Wednesday, April 21, 2010

In Lower Merion, there may be a scent of settlement in the air.

In an update Wednesday night, Action News has learned from very reliable sources that the Robbins family met with the president of the school board to discuss a possible settlement in the webcam spying case.

That meeting was part of a larger conference to determine how the district is to allow students to view photos taken of them by the web cams in their school issued computers.

The following is Action News' report from Tuesday:

The FBI interviewed a key player in the Lower Merion School District's laptop webcam controversy on Tuesday.

IT professional Carol Cafiero met with agents at her lawyer's office in Skippack, Pa. in the ongoing fallout after it was revealed school-issued laptops took tens of thousands of pictures of students with their webcams.

Cafiero is only one of two IT staffers who were authorized to turn on the cameras.

She contends she was only following orders, and was not using the cameras to view the children in their homes. Cafiero added she had nothing to do with activating the camera on the laptop of sophomore Blake Robbins, whose lawsuit prompted the investigation.

Robbins' lawyer, Mark Halztman, has previously implied that the IT staffers, including Cafiero, were enjoying their own so-called "Lower Merion soap opera" and that Cafiero might be a voyeur.

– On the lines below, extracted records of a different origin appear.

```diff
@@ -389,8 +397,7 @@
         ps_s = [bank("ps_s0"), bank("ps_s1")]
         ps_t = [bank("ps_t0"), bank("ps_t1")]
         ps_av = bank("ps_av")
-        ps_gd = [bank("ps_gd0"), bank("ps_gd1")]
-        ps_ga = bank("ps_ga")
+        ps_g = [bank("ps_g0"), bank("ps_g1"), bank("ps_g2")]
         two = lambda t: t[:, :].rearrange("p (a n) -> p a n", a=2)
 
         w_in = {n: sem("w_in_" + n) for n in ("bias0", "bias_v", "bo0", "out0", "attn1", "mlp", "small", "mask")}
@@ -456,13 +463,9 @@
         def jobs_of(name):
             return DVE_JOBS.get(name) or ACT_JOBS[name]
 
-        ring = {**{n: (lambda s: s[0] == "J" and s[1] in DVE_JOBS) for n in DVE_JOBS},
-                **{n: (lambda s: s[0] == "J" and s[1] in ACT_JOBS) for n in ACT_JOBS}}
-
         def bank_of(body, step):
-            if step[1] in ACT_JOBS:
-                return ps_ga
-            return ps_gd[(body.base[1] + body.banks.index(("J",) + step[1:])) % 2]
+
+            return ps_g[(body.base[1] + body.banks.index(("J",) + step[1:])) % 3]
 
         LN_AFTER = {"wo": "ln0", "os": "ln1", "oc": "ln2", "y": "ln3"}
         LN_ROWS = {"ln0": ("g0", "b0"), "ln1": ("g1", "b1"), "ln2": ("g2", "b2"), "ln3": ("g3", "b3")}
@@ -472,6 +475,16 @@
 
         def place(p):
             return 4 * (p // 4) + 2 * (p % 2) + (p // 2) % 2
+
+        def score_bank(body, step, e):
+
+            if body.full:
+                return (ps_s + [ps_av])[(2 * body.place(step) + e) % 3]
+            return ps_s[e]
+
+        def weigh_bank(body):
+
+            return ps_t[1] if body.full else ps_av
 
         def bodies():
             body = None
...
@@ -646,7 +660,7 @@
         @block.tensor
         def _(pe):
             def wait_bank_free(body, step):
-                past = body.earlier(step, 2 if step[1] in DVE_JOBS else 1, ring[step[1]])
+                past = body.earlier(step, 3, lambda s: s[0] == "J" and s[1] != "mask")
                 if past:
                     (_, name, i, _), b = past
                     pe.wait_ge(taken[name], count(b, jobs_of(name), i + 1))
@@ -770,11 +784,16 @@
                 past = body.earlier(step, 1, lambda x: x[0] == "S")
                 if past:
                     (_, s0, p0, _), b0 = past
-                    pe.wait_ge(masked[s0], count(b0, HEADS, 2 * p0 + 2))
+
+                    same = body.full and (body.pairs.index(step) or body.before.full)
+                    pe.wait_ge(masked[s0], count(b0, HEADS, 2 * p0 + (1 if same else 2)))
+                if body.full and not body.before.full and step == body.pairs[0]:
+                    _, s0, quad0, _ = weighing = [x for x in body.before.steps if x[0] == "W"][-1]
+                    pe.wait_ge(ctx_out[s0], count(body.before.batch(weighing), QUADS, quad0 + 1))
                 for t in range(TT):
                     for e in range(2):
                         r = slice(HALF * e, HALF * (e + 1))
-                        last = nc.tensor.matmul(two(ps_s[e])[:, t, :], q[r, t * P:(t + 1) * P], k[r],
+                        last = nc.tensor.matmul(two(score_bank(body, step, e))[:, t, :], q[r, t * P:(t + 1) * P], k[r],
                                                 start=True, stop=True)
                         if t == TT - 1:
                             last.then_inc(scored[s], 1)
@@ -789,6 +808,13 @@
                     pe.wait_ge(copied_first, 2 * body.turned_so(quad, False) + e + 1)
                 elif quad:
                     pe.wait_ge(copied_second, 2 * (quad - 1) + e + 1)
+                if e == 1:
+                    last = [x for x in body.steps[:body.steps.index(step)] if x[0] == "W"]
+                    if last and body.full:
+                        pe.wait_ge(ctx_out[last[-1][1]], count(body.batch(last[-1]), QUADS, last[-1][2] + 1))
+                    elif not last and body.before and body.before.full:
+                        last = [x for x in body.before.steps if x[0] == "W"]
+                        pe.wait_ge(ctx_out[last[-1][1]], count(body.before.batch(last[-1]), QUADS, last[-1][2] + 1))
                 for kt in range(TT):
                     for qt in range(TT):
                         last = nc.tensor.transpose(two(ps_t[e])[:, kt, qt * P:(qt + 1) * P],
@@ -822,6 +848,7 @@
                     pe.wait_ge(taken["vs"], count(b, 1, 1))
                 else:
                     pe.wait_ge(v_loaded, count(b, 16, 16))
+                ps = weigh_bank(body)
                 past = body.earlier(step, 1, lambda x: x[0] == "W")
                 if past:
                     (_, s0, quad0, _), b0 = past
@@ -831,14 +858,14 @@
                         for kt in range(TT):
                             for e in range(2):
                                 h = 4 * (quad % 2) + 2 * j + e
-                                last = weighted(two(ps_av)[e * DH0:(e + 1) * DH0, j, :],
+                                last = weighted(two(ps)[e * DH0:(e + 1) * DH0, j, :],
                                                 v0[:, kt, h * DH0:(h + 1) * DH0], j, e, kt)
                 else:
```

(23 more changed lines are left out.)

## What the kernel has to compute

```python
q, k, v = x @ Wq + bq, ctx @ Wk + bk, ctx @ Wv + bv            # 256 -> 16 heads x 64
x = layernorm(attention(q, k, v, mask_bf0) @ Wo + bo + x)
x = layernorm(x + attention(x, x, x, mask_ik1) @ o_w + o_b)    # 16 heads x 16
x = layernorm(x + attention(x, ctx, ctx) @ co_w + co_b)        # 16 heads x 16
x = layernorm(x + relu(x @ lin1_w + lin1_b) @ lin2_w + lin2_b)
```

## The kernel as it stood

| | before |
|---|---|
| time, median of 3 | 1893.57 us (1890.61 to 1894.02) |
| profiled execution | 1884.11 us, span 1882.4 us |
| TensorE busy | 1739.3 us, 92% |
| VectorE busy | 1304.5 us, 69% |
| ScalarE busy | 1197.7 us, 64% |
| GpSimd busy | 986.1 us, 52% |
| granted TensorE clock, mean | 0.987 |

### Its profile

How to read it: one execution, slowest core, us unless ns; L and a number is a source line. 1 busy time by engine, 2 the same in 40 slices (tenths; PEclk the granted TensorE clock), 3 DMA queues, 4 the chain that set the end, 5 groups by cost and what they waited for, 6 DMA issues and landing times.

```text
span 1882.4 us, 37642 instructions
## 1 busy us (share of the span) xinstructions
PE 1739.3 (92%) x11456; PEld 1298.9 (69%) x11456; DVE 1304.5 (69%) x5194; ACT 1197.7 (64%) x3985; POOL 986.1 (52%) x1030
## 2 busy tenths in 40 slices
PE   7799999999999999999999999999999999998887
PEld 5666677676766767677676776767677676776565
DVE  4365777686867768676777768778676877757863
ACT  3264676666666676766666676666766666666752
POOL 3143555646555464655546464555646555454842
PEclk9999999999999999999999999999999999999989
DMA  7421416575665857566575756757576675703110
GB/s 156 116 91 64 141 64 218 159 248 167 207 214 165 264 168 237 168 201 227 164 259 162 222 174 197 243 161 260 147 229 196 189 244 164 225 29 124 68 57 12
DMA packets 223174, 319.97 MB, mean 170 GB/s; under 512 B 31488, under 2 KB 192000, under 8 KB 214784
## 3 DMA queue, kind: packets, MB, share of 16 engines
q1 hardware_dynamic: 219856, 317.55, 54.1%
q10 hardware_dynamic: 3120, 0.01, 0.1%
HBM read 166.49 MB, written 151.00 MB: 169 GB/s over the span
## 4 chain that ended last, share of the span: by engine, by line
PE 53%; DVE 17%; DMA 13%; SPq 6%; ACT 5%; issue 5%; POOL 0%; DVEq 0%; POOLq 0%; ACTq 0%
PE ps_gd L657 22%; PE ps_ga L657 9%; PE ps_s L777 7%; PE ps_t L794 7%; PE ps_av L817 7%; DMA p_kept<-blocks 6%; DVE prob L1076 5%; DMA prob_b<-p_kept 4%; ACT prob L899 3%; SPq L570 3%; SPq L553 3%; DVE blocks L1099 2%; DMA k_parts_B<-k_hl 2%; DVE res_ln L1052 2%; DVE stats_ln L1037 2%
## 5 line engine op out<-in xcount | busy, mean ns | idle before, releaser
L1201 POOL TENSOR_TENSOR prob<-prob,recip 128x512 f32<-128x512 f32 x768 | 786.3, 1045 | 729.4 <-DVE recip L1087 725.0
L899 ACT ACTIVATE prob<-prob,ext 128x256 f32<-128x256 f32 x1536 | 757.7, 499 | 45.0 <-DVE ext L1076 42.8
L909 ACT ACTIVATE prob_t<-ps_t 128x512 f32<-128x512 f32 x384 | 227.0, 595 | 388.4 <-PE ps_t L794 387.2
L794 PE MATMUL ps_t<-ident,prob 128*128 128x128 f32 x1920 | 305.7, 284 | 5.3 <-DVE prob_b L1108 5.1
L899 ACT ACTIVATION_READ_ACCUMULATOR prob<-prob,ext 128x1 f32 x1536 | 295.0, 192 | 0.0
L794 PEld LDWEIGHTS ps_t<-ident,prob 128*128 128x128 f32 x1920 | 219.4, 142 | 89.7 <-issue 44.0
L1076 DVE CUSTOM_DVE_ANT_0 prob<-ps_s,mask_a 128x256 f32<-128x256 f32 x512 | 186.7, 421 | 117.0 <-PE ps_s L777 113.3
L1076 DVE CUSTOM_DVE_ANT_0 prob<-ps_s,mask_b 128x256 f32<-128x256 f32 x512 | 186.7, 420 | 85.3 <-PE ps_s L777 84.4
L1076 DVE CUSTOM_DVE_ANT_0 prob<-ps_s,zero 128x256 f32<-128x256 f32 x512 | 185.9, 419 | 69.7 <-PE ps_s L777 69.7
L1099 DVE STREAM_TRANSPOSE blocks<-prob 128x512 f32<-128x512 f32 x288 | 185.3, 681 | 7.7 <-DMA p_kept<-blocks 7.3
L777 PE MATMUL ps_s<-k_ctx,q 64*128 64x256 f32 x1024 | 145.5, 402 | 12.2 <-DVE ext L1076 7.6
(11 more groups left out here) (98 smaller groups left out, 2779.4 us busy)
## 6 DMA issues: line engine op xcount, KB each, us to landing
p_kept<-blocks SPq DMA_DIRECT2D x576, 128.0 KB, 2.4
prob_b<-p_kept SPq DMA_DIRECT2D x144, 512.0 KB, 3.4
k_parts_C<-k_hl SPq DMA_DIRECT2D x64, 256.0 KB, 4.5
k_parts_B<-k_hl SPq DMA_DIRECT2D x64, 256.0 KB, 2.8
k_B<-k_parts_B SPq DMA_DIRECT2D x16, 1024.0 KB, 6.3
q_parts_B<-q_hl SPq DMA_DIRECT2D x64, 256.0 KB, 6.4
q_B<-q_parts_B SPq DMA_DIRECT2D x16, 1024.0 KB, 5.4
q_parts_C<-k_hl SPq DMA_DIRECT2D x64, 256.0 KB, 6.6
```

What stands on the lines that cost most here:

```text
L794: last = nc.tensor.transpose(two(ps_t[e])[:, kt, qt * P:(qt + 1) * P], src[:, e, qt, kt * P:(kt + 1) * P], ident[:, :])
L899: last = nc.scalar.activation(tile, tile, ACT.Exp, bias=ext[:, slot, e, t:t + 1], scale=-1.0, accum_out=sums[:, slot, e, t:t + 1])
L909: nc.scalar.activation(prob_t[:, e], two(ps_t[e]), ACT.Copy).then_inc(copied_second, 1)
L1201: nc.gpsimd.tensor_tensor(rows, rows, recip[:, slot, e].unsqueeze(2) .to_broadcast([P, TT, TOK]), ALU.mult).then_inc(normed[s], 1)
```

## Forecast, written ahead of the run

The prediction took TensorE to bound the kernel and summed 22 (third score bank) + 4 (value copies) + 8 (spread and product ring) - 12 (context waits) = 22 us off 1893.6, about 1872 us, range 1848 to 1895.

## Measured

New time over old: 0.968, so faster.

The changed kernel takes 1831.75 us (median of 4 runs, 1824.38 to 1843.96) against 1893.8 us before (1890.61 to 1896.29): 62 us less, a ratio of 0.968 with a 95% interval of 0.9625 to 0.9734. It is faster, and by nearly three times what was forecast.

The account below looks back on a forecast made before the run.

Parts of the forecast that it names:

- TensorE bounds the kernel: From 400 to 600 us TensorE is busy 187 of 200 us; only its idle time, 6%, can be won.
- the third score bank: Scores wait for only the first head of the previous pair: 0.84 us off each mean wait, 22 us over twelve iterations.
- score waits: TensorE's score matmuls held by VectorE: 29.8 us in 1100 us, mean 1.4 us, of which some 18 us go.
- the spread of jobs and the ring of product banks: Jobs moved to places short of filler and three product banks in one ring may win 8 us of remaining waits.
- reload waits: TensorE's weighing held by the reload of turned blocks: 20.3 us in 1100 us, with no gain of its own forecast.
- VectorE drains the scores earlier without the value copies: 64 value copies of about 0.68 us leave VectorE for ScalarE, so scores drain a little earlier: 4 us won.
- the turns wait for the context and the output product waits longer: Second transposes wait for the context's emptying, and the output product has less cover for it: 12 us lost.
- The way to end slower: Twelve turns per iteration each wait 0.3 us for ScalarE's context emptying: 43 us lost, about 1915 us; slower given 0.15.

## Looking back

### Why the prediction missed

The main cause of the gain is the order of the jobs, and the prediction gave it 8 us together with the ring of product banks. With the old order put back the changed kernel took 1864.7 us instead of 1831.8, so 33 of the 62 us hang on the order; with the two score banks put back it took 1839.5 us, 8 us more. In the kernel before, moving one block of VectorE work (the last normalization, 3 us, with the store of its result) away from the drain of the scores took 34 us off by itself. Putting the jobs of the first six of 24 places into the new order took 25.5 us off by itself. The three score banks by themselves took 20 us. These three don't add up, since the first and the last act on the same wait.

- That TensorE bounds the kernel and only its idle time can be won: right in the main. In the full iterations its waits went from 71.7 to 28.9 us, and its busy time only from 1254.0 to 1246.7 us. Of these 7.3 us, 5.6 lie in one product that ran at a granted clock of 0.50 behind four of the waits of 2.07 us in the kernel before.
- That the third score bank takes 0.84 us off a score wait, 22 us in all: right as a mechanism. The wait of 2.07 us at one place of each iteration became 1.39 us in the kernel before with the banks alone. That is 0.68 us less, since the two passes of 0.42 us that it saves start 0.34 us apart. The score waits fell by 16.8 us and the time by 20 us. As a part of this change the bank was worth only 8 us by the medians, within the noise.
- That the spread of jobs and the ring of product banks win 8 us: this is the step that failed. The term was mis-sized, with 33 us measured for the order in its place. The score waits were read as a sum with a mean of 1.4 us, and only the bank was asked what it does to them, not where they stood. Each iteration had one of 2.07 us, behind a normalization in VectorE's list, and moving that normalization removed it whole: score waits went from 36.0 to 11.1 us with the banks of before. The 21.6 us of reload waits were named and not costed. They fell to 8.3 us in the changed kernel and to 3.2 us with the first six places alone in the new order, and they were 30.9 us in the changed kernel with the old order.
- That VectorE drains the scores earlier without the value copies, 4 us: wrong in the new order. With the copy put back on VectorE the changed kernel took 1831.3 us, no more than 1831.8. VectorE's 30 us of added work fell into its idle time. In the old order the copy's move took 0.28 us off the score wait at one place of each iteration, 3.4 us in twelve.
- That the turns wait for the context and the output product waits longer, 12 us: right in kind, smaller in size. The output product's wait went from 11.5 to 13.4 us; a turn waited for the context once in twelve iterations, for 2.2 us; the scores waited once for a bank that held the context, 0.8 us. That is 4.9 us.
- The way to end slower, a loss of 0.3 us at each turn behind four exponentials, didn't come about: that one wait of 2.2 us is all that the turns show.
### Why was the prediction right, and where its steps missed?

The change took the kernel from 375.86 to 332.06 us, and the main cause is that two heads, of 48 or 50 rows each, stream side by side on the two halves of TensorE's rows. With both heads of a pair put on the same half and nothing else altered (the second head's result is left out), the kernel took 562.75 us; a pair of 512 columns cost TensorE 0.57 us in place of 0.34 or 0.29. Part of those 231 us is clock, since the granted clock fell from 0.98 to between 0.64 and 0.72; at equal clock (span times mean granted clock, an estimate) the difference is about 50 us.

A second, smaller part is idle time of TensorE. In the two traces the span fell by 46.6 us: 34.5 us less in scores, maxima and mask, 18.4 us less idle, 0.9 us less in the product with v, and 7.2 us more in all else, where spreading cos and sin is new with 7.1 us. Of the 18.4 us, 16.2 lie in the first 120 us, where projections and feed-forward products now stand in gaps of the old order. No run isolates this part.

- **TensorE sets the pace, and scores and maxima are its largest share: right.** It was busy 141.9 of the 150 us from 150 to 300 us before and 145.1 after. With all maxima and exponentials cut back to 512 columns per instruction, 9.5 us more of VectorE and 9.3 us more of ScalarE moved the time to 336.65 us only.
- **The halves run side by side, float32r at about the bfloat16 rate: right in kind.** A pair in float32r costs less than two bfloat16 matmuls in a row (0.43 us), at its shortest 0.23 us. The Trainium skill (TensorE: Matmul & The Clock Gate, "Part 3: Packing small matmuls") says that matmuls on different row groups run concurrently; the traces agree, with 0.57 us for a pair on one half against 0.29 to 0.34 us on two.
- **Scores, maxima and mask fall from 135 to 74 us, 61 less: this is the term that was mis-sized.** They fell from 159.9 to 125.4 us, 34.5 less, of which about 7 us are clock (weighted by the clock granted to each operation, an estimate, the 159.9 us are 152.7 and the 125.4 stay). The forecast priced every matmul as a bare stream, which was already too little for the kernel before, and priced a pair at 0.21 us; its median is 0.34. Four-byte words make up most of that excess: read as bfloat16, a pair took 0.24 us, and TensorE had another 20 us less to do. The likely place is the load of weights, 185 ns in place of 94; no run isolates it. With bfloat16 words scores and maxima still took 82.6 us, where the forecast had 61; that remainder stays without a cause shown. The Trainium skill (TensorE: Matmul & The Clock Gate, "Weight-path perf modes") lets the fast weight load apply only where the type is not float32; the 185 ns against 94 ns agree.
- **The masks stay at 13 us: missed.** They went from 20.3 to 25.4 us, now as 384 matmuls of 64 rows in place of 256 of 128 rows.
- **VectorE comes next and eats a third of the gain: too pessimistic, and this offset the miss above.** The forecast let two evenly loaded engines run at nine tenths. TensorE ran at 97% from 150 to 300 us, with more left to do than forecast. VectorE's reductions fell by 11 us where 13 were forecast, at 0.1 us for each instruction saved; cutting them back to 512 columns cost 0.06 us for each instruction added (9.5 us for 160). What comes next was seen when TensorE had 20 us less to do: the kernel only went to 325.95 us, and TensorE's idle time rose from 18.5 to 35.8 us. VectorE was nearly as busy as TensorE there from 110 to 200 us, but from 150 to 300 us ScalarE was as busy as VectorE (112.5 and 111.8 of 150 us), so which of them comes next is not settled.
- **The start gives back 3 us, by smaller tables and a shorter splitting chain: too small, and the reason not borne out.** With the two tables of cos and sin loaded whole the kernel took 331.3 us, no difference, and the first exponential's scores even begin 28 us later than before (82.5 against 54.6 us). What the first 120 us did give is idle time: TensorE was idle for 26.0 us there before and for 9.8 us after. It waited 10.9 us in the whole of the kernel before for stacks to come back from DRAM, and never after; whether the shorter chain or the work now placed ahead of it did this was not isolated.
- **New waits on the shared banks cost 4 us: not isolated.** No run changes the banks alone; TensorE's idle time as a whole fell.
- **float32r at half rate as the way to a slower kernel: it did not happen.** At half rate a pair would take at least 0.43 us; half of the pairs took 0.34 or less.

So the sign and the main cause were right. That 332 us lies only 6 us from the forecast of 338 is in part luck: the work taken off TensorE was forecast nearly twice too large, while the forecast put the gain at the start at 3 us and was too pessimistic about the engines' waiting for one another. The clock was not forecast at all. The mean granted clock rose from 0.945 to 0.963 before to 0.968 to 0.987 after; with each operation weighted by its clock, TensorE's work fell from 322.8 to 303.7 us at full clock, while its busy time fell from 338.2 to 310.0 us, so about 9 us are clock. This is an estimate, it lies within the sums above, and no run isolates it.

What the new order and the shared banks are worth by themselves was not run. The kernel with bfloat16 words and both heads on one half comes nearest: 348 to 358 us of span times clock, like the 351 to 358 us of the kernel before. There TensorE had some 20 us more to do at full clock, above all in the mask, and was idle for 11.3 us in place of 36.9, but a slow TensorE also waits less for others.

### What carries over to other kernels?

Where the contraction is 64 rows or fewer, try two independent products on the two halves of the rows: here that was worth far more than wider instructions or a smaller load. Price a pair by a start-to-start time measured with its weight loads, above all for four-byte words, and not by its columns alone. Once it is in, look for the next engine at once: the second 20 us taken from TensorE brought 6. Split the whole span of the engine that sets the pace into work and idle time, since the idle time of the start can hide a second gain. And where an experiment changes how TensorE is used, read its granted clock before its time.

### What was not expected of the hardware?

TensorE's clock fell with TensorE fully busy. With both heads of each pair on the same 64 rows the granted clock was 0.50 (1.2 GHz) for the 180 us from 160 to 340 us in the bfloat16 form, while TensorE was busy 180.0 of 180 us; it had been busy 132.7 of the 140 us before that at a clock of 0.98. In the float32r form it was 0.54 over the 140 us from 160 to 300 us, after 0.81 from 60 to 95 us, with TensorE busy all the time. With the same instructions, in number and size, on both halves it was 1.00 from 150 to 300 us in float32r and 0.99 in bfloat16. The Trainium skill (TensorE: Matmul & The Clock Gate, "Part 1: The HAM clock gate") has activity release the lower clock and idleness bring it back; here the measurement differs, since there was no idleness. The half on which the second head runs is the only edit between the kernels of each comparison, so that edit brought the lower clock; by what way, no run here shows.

Cafiero's lawyer says it's an outrageous allegation and he plans to seek disciplinary action against Haltzman.

After she was interviewed by the FBI on Tuesday, Cafiero told Action News "The allegations against me are outrageous and false. I am not a voyeur."

Last week Cafiero invoked the Fifth Amendment when asked if she downloaded images from the laptop cameras to her personal hard drive.

Cafiero remains on leave pending the outcome of the investigation. She said she has nothing to hide, has done nothing wrong, and freely answered all of the questions the FBI had for her on Tuesday morning.

Webcams took 56,000 pictures

At a school board meeting Monday night, the lawyer for the district said that the laptop cameras took 56,000 pictures of both students and their computer desktops over a two year period.

More than 38,000 of those images came from six laptops that were stolen in September, 2008. Those laptops were tracked by police and an arrest was made.

But the district now acknowledges that the stolen laptops continued to capture some 13,000 images even after the computers were recovered by police.

There were also 15 unexplained activations, involving an unreported number of images, where investigators haven't been able to identify why a student's computer was being monitored at all.

"It's clear there were students who were likely captured in their homes," said lawyer Henry Hockeimer, who represents the Lower Merion School District.

The tracking program took images every 15 minutes, usually capturing the webcam photo of the user and a screen shot at the same time. The program was sometimes turned on for weeks or months at a time, Hockeimer said.

"There were no written policies or procedures governing the circumstances surrounding activating the program and the circumstances regarding turning off the activations," Hockeimer said.

Harriton High School sophomore Blake Robbins is suing the district for invasion of privacy.

The district photographed Robbins 400 times during a 15-day period last fall, sometimes as he slept in bed or was half-dressed, according to his lawyer, Mark Haltzman. Other times, the district captured screen shots of instant messages or video chats the Harriton High School sophomore had with friends, he said.

"Not only was Blake Robbins being spied upon, but every one of the people he was IM chatting with were spied upon," said Haltzman, whose lawsuit alleges wiretap and privacy violations. "They captured pictures of people that have nothing to do with Harriton. It could be his cousin from Connecticut."

Robbins was one of about 20 students who had not paid the $55 insurance fee required to take the laptops home but was the only one tracked, Haltzman said.

The attorney for the Lower Merion School District says none of the images captured students in an inappropriate or compromising way. The school district's full report is expected in two weeks. The district says those numbers could change.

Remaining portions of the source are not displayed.